Para o conseguir, contou com a colaboração de dois dos melhores actores da actualidade, a sua esposa, Kate Winslet, e Leonardo DiCaprio. Amigos de longa data, com uma relação fantástica na vida real e uma química estrondosa no grande ecrã, deixaram para trás qualquer ligação a Titanic, desta vez num registo ainda mais dramático e sincero. Kate e Leo são ambos perfeitos para os papéis. Eles fazem o filme, sem tirar nem pôr. Conseguem criar um ambiente mundano à volta das personagens, uma atmosfera de tensão e, ao mesmo tempo, de grande afeição entre Frank e April. Toda a história se baseia na relação entre eles, nas suas expressões, nas suas discussões e momentos de esperança. Sem eles, não teríamos o Revolutionary Road que temos. De destacar ainda Michael Shannon no papel de John Givings, que conseguiu uma nomeação para os Óscares. De resto, o filme de Sam Mendes foi esquecido pela Academia, tal como o seu brilhante realizador e os seus grandes protagonistas. É pena, porque merecia muito mais. E Kate Winslet tinha razão ao dizer, no seu discurso de agradecimento pelo Globo de Ouro ganho sobre este filme, que DiCaprio merecia igualmente um prémio pela sua interpretação. São ambos espantosos.

Thomas Newman fez também um excelente trabalho com a banda sonora, harmoniosa e, ao mesmo tempo, provocante. Começando por retratar, de uma forma muito breve, a primeira troca de olhares entre April e Frank, e a sua primeira conversa, Sam Mendes constrói o filme mostrando a sua relação sete anos após o casamento, com alguns flashbacks ao passado, que podiam ter sido prolongados por todo o filme, mas que se ficaram pela primeira parte. É o único pormenor que há a criticar.

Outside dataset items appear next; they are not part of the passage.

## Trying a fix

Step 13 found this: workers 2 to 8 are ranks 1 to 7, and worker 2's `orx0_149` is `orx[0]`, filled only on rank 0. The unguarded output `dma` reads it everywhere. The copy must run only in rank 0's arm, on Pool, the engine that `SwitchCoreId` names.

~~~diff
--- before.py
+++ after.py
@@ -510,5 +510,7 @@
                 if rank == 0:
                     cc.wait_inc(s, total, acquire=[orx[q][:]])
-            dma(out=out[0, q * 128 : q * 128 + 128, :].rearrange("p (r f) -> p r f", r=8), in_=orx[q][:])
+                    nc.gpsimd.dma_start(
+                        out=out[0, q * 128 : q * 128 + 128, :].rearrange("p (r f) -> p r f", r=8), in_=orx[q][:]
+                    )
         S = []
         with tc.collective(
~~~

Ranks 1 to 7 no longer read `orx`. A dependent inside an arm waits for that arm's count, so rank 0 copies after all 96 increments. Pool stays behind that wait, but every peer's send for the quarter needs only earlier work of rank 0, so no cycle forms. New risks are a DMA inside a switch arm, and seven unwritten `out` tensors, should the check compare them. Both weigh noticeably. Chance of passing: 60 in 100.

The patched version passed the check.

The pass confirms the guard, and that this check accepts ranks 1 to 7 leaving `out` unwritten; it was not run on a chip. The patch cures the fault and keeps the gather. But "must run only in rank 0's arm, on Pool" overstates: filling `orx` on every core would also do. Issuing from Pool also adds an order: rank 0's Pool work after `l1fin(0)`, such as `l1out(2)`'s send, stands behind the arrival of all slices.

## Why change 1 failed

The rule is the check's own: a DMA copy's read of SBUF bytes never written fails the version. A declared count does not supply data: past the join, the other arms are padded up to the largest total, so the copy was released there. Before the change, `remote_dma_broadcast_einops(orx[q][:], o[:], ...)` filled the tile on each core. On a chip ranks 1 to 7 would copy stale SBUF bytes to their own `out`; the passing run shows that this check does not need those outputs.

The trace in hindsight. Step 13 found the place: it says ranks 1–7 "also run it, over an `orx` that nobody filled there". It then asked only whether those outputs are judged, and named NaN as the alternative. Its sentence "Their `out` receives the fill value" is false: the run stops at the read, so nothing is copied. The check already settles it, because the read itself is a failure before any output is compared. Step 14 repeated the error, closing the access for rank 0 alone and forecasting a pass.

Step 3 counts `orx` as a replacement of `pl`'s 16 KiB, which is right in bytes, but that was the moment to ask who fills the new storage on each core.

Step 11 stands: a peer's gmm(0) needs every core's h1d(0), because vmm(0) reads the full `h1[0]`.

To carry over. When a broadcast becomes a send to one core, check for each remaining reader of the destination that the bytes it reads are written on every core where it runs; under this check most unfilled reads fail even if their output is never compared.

Revolutionary Road é um filme sobre as relações humanas, o casamento, o desespero, o amor, homens e mulheres, a vida, a sociedade dos anos 50, a rotina e a necessidade de mudança, de algo novo. April e Frank Wheeler precisavam de uma revolução nas suas vidas, na sua relação, como indicava o nome da estrada onde viviam. Ao longo de duas horas, tentamos ajudá-los e incentivá-los a encontrar essa mudança, a encontrar uma forma de melhorar as coisas e encontrar a felicidade onde ela parecia não existir mais. Um drama intenso com muito mais do que um simples homem e uma simples mulher a tentarem sobreviver a uma relação. Um filme para pensar e repensar; para ponderar e mastigar. Um filme para relembrar, quanto mais não seja porque serve de lição e de exemplo para todas as relações humanas: por um lado, não queremos que algo semelhante nos aconteça, e o filme serve de modelo negativo; por outro lado, é um exemplo de algo que pode acontecer numa relação, e alerta para a rotina criada entre duas pessoas. Um filme para não esquecer.

O melhor: Kate e Leo, Sam Mendes, e a complexidade da história
O pior: o cessar dos flashbacks, a uma certa altura do filme, e a tragédia que sentimos quando abandonamos a sala de cinema

As frases:
- Hopeless emptiness. Now you've said it. Plenty of people are onto the emptiness, but it takes real guts to see the hopelessness.
- We can be happy here. I can make you happy here.
- Look at us. We’re just like everyone else. We got into the same ridiculous delusion, this idea that you have to settle down and resign from life.

4 comentários:

Ricardo Vieira disse...

Excelente crítica! Se tinha vontade em ver o filme, ainda me deste mais! Os meus parabéns!

Ricardo Vieira disse...

Ah, adicionei-te no meu estaminé!Espero que não te importes... :)

de Sousa disse...

Honestamente, vejo muitas pessoas. Ou vá, lembro-me delas! Não as poderia ver realmente estando com os olhos fechados lolol
Gosto sempre das tuas críticas... Quando é que abres o teu próprio jornal? =P

Fernando Ribeiro disse...

Sem dúvida um grande filme. Daqueles que teve a capacidade de me deixar com ele na cabeça por vários dias. A minha nota: 9/10.